I don’t have vertigo but I also can’t watch things in theatres very much because they’re loud and overwhelming and I find changes of camera angle to be disorienting. Changes of costume makes it hard to tell who the characters are. It doesn’t work for all kinds of films but for dialogue heavy films sometimes I just search for subtitles online, download the subtitle file and just read the film instead.
I really like low budget artsy films where the camera mostly stays put for the duration of a scene and people don’t change clothes very often and nobody looks airbrushed.
I like spoilers. I like to know in general terms, where I’m going to be taken so that I can relax and enjoy the ride. Spoilers are like the bit of cardboard they put in the front window of buses that tell you which city the bus is going to and which cities it will stop in. If I know what’s going to happen then I can pay attention to foreshadowing and watch how it develops and notice all the things I wouldn’t have noticed on my own.
I know that’s what rereading is for but I guess I just find it more pleasureable this way. I find suspense stressful and I tend to get bored of the feeling if it goes on too long. I can start to feel strung along if the suspense goes on too long. I stopped watching Prison Break was because every episode was “they almost got caught and then they didn’t.” and I felt like we’d never get to the bottom of what was going on because they wanted to make more seasons rather than tell a story.
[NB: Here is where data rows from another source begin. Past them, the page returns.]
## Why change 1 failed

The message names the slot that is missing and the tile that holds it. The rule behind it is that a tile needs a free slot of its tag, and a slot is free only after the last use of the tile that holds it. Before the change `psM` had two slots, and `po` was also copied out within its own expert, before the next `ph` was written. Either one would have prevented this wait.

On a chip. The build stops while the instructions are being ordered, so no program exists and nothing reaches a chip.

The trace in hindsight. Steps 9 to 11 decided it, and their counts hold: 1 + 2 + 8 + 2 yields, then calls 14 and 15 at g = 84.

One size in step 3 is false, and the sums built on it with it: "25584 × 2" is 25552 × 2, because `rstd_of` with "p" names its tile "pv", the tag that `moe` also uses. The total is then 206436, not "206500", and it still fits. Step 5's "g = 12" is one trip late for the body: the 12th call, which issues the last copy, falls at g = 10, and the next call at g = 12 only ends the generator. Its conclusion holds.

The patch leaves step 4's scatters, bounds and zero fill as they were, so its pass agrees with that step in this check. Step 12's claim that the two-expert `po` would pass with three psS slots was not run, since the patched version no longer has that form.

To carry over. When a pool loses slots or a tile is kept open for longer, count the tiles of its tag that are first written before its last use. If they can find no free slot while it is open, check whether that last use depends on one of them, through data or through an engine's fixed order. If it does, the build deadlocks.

Sometimes I don’t want to read/watch a thing at all; I just want to know what happens. I tried and failed to read Stranger in a Strange Land last year. I’d read it and liked it as a teenager but I also didn’t really understand much of what happened after he got to earth. I wanted to see if I could make sense of it as an adult. But, as an adult, I found I really couldn’t get past the constant sexism. Reading it felt like such a chore that I stopped. I don’t actually want to read it; I want to have read it. Maybe I will just read the spoilers or find someone who did a deconstruction of it and read that instead.
I know I’m in the minority with my taste in spoilers so I know not to spoil things for other people though.